WORK TASK → Output exactly the lines between the one holding "copy_gram(b, p, 0)" and the last line of the data below, both of those lines included.
[Start of section]
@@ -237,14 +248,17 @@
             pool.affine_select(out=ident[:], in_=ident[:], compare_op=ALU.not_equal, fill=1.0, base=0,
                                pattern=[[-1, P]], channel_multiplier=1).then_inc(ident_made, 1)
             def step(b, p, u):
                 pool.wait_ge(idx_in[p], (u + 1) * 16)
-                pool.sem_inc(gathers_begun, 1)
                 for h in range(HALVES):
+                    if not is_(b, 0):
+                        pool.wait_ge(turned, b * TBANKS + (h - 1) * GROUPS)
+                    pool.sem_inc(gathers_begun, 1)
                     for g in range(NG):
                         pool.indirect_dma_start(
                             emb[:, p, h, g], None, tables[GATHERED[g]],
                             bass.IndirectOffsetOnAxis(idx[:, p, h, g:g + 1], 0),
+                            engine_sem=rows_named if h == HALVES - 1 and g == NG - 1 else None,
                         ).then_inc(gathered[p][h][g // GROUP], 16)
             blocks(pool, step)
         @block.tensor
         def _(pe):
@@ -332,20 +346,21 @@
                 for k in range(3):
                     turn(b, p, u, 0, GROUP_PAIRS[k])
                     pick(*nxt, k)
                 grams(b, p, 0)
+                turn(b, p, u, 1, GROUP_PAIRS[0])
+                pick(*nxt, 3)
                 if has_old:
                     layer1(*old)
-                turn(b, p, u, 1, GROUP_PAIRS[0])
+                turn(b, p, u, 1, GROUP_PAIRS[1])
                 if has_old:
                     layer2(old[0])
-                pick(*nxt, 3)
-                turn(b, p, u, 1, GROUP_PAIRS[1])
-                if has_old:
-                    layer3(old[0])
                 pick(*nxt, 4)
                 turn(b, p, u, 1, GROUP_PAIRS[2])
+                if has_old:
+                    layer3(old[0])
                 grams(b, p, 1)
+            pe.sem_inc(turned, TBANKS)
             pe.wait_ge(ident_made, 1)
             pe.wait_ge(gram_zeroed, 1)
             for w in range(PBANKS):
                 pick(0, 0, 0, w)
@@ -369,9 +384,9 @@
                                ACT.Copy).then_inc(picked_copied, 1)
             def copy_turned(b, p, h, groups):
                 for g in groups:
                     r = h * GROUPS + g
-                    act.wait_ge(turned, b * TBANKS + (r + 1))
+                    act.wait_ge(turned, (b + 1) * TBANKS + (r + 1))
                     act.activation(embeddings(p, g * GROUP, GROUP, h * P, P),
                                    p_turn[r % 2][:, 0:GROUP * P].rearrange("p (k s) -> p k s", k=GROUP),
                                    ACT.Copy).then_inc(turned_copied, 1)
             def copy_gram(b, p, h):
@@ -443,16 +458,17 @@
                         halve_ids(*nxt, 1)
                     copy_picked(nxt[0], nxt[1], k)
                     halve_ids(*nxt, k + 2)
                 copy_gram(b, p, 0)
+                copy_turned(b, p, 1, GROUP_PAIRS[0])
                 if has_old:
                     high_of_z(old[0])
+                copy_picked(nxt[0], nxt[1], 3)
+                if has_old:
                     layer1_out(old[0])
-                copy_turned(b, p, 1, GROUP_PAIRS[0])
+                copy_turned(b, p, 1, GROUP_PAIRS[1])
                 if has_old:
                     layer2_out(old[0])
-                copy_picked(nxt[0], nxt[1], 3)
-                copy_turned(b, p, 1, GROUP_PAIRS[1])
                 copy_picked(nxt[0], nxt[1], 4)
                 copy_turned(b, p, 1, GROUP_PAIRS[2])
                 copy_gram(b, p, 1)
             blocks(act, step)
[End of section]
EXERCISE RESULT →
                 copy_gram(b, p, 0)
+                copy_turned(b, p, 1, GROUP_PAIRS[0])
                 if has_old:
                     high_of_z(old[0])
+                copy_picked(nxt[0], nxt[1], 3)
+                if has_old:
                     layer1_out(old[0])
-                copy_turned(b, p, 1, GROUP_PAIRS[0])
+                copy_turned(b, p, 1, GROUP_PAIRS[1])
                 if has_old:
                     layer2_out(old[0])
-                copy_picked(nxt[0], nxt[1], 3)
-                copy_turned(b, p, 1, GROUP_PAIRS[1])
                 copy_picked(nxt[0], nxt[1], 4)
                 copy_turned(b, p, 1, GROUP_PAIRS[2])
                 copy_gram(b, p, 1)
             blocks(act, step)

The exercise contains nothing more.